Because in real life, unlike in history books, stories come to us not in their entirety but in bits and pieces, broken segments and partial echoes, a full sentence here, a fragment there, a clue hidden in between. in life, unlike in books, we have to weave our stories out of threads as fine as the gossamer veins that run through a butterfly’s wings.

It is that time of year again: the Women’s Prize for Fiction longlist is announced; the International Boker Prize – often more fresher, braver than the Booker – and the Carnegie Medal shortlist are all announced. Truly, book proze season and a chance to revisit those books I’ve bought but not yet read, or to bolster my tbr list! Not that it needs bolstering!

And The Island Of Missing Trees is exactly one of those: having loved 10 Minutes 38 Second in this Strange World, I had eagerly bought this novel a few months back but not got round to reading it! It’s appearance on The Women’s Prize Longlist prompted me to return to it.

And I am so glad I did! It is sublime: heart achingly sad, humane, gorgeously written, full of powerful characters.
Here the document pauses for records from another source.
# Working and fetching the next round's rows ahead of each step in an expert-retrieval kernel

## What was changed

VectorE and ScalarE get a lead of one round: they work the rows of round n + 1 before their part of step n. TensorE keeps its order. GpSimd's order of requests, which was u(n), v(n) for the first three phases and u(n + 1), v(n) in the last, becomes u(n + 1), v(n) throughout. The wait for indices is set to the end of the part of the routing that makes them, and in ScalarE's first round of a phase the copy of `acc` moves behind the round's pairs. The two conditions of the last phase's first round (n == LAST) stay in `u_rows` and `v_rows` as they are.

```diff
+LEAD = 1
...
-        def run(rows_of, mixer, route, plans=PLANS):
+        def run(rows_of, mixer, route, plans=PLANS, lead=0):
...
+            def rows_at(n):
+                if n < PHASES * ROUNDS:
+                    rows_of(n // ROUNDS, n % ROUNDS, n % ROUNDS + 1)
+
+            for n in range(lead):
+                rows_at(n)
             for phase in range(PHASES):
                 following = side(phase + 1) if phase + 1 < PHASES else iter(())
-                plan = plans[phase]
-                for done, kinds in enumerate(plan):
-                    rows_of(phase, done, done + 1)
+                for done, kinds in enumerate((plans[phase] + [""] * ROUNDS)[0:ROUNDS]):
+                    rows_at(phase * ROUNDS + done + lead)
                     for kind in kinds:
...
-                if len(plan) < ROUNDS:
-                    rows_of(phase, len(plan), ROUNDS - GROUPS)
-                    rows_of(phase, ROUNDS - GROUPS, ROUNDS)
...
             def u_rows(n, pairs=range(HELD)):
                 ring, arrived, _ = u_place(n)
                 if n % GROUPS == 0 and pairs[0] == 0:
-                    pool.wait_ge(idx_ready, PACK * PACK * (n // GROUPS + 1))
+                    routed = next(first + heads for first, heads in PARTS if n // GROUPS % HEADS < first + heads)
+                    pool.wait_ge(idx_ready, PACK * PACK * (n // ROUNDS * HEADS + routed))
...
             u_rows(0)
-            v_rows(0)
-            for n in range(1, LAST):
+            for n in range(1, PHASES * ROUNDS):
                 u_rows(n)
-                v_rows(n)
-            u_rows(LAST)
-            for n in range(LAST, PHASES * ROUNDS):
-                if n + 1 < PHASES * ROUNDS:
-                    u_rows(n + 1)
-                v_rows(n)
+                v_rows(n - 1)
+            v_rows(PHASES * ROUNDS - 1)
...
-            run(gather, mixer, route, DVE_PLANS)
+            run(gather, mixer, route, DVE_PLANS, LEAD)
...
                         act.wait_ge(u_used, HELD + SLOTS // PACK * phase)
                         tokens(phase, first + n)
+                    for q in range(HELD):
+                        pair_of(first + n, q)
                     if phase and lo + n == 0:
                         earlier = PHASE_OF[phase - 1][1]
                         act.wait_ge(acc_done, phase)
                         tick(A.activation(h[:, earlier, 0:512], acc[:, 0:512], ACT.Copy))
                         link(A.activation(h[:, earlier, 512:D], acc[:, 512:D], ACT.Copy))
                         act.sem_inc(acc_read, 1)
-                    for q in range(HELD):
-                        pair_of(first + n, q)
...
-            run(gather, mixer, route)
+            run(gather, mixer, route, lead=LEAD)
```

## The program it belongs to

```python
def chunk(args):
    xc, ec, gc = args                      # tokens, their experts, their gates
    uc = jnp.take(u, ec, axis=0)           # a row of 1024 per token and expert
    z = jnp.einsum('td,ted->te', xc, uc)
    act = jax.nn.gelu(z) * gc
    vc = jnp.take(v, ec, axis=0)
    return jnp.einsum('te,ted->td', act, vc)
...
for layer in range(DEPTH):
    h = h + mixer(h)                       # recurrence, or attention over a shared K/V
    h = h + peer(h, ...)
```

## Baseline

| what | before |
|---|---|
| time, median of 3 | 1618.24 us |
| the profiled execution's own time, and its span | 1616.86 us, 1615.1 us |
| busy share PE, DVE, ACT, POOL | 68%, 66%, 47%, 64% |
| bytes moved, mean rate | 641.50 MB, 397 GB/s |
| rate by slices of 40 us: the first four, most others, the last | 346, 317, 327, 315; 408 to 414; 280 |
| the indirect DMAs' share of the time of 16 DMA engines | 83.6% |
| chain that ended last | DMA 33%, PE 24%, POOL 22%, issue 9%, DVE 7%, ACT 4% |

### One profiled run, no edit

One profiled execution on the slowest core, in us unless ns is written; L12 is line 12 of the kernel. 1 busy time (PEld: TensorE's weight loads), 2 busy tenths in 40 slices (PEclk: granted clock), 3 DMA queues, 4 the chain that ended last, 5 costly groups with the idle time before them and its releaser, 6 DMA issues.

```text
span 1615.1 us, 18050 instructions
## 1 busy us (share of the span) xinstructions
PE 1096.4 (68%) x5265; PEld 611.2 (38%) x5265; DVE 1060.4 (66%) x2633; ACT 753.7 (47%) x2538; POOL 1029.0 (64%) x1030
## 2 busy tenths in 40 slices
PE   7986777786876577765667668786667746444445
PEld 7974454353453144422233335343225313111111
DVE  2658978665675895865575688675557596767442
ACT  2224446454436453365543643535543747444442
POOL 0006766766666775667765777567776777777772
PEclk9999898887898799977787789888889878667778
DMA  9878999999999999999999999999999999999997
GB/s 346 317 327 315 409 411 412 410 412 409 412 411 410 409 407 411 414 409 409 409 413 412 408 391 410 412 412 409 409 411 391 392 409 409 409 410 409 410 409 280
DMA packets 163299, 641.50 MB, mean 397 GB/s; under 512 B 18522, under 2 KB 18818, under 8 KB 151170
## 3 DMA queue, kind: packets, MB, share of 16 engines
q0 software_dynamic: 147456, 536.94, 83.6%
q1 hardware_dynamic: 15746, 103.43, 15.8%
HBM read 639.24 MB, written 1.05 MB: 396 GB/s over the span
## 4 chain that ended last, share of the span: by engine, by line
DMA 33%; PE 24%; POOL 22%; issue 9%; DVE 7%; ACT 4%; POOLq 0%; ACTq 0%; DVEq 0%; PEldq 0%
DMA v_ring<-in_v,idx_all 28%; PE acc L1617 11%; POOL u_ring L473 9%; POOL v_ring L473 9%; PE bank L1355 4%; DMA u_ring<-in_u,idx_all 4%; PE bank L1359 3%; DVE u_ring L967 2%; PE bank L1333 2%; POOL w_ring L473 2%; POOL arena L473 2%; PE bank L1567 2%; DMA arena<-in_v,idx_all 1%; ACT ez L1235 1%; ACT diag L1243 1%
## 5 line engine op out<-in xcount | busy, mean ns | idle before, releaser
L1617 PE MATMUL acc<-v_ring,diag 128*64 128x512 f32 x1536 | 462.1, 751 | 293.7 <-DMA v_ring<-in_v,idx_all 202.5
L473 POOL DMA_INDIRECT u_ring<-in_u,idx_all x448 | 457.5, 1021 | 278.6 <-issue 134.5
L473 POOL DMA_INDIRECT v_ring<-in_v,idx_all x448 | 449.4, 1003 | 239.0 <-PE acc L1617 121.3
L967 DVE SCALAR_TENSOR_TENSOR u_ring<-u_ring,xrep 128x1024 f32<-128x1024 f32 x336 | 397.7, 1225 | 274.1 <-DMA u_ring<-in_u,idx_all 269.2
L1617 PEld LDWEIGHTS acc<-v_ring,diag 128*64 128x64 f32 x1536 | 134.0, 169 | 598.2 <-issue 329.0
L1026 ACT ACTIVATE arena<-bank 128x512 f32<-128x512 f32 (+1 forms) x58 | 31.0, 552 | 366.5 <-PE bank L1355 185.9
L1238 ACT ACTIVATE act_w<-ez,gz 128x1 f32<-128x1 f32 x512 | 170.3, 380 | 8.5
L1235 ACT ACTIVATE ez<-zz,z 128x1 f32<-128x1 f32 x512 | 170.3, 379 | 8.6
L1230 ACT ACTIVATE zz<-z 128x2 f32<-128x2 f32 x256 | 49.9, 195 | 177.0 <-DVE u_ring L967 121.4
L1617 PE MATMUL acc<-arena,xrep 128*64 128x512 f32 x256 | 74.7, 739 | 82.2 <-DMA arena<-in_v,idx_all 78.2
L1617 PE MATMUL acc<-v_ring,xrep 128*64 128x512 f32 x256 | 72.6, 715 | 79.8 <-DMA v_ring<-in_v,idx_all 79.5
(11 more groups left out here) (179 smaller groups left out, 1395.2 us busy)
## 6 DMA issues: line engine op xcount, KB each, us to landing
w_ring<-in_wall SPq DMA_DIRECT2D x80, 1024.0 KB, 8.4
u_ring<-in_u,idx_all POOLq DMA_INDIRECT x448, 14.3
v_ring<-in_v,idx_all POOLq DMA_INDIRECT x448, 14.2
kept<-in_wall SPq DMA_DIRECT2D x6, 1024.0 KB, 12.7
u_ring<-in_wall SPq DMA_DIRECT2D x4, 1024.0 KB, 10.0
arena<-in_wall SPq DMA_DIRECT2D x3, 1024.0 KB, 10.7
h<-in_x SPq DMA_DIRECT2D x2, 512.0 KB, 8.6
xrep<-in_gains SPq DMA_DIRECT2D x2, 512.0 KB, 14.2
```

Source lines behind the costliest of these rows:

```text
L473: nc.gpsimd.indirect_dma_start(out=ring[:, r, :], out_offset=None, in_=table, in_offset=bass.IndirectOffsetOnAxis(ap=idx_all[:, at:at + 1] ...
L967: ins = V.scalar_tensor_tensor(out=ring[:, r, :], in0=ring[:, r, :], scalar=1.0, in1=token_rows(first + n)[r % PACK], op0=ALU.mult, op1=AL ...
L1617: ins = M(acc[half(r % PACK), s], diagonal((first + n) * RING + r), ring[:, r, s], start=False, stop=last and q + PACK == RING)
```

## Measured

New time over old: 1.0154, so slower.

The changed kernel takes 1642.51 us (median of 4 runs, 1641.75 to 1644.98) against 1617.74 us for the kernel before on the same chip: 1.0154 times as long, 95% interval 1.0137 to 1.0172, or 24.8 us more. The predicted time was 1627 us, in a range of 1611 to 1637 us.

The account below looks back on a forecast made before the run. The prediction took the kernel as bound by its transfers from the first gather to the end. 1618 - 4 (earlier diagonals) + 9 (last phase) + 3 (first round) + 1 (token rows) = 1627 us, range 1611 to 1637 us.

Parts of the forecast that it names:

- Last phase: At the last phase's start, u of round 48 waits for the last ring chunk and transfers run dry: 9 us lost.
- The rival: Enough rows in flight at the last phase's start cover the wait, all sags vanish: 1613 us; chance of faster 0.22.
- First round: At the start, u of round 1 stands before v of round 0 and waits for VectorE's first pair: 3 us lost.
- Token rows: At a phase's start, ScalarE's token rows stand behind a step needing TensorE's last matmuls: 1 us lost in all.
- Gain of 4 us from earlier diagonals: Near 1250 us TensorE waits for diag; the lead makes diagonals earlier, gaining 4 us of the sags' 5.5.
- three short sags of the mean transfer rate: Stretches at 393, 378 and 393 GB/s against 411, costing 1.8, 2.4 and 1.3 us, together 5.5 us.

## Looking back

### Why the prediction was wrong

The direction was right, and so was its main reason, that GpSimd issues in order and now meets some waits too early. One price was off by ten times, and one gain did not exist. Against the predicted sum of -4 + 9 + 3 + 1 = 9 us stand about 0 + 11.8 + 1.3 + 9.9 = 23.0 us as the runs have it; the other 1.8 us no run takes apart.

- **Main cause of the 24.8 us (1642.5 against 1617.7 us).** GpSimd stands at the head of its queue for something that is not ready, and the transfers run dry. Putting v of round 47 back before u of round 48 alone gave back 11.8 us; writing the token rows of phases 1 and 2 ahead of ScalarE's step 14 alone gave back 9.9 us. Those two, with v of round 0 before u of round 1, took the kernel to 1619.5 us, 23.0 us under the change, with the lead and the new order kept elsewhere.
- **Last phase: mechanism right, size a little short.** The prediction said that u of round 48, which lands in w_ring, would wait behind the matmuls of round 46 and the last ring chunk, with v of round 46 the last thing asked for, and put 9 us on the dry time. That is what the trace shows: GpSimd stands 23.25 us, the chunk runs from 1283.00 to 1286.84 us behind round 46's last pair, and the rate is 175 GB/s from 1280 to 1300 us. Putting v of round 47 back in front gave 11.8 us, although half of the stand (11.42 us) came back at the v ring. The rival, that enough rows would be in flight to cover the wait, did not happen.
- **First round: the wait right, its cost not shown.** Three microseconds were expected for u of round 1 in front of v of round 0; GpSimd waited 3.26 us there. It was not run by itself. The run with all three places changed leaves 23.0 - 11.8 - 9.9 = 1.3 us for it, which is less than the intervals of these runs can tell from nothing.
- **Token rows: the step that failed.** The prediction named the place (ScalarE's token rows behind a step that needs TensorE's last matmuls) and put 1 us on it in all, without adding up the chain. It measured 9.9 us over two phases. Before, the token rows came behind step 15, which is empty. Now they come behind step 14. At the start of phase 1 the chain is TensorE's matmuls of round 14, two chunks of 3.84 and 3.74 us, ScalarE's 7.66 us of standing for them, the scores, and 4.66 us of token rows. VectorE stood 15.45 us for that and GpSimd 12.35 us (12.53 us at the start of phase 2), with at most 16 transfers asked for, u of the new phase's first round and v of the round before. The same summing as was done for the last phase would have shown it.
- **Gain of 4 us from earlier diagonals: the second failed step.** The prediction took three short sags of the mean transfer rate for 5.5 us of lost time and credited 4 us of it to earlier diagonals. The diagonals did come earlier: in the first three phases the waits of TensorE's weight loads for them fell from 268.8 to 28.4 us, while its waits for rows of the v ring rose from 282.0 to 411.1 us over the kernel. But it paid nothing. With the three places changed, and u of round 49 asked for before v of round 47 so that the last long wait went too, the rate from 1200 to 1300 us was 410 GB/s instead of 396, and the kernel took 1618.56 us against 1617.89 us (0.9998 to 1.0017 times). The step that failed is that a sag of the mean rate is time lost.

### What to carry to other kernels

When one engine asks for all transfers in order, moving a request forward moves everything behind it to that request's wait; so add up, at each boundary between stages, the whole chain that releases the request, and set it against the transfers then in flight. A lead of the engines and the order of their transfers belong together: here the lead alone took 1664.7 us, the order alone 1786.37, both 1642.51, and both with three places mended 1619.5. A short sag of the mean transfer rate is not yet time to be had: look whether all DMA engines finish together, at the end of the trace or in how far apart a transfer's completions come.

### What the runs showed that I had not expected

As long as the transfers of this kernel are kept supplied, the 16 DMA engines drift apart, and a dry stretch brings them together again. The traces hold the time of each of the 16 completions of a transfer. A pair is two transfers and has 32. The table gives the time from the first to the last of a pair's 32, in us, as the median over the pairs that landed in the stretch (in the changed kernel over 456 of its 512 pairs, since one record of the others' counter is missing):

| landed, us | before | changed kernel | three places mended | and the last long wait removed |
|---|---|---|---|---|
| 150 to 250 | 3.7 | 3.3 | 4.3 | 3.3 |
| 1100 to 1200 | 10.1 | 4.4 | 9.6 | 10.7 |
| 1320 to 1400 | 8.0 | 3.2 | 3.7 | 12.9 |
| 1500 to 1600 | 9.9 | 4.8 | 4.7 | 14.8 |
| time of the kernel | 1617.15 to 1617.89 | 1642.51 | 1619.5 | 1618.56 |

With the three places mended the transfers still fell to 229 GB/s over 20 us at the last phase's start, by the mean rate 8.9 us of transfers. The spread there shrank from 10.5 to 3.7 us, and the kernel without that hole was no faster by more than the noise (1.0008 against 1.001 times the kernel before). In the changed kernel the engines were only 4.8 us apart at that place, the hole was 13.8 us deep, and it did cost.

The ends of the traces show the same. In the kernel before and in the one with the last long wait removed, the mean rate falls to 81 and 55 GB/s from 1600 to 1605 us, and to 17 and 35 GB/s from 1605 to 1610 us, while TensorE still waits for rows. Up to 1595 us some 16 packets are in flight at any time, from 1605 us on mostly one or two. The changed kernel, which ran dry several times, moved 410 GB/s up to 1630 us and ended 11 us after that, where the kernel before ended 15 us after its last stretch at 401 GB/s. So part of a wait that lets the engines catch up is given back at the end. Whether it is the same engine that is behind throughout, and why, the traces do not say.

The novel opens in the modern day and we see Ada, a teenager, in a familiar enough setting, an English school classroom. But Ada screams in it – a  feral, bestiary, prolonged scream which

could have been the high shriek of a hawk, the soul-haunting howl of a wolf, the rasping cry of a red fox at midnight.

A scream equally humiliating and electrifying. It is never fully rationalised but behind that scream lies Ada’s mother’s recent death, the increasing distance in her relationship with her father, their estrangement from their family who are still living on Cyprus and didn’t even attend Ava’s mum’s funeral. From this starting point, Shafak introduces Meryem – Ada’s aunt and her mother’s sister – recently divorced and seeking to reforge a relationship with Ada and her father.

Shafak also propels us forty years or so into the past, where Ada’s parents meet as teenagers on Cyprus.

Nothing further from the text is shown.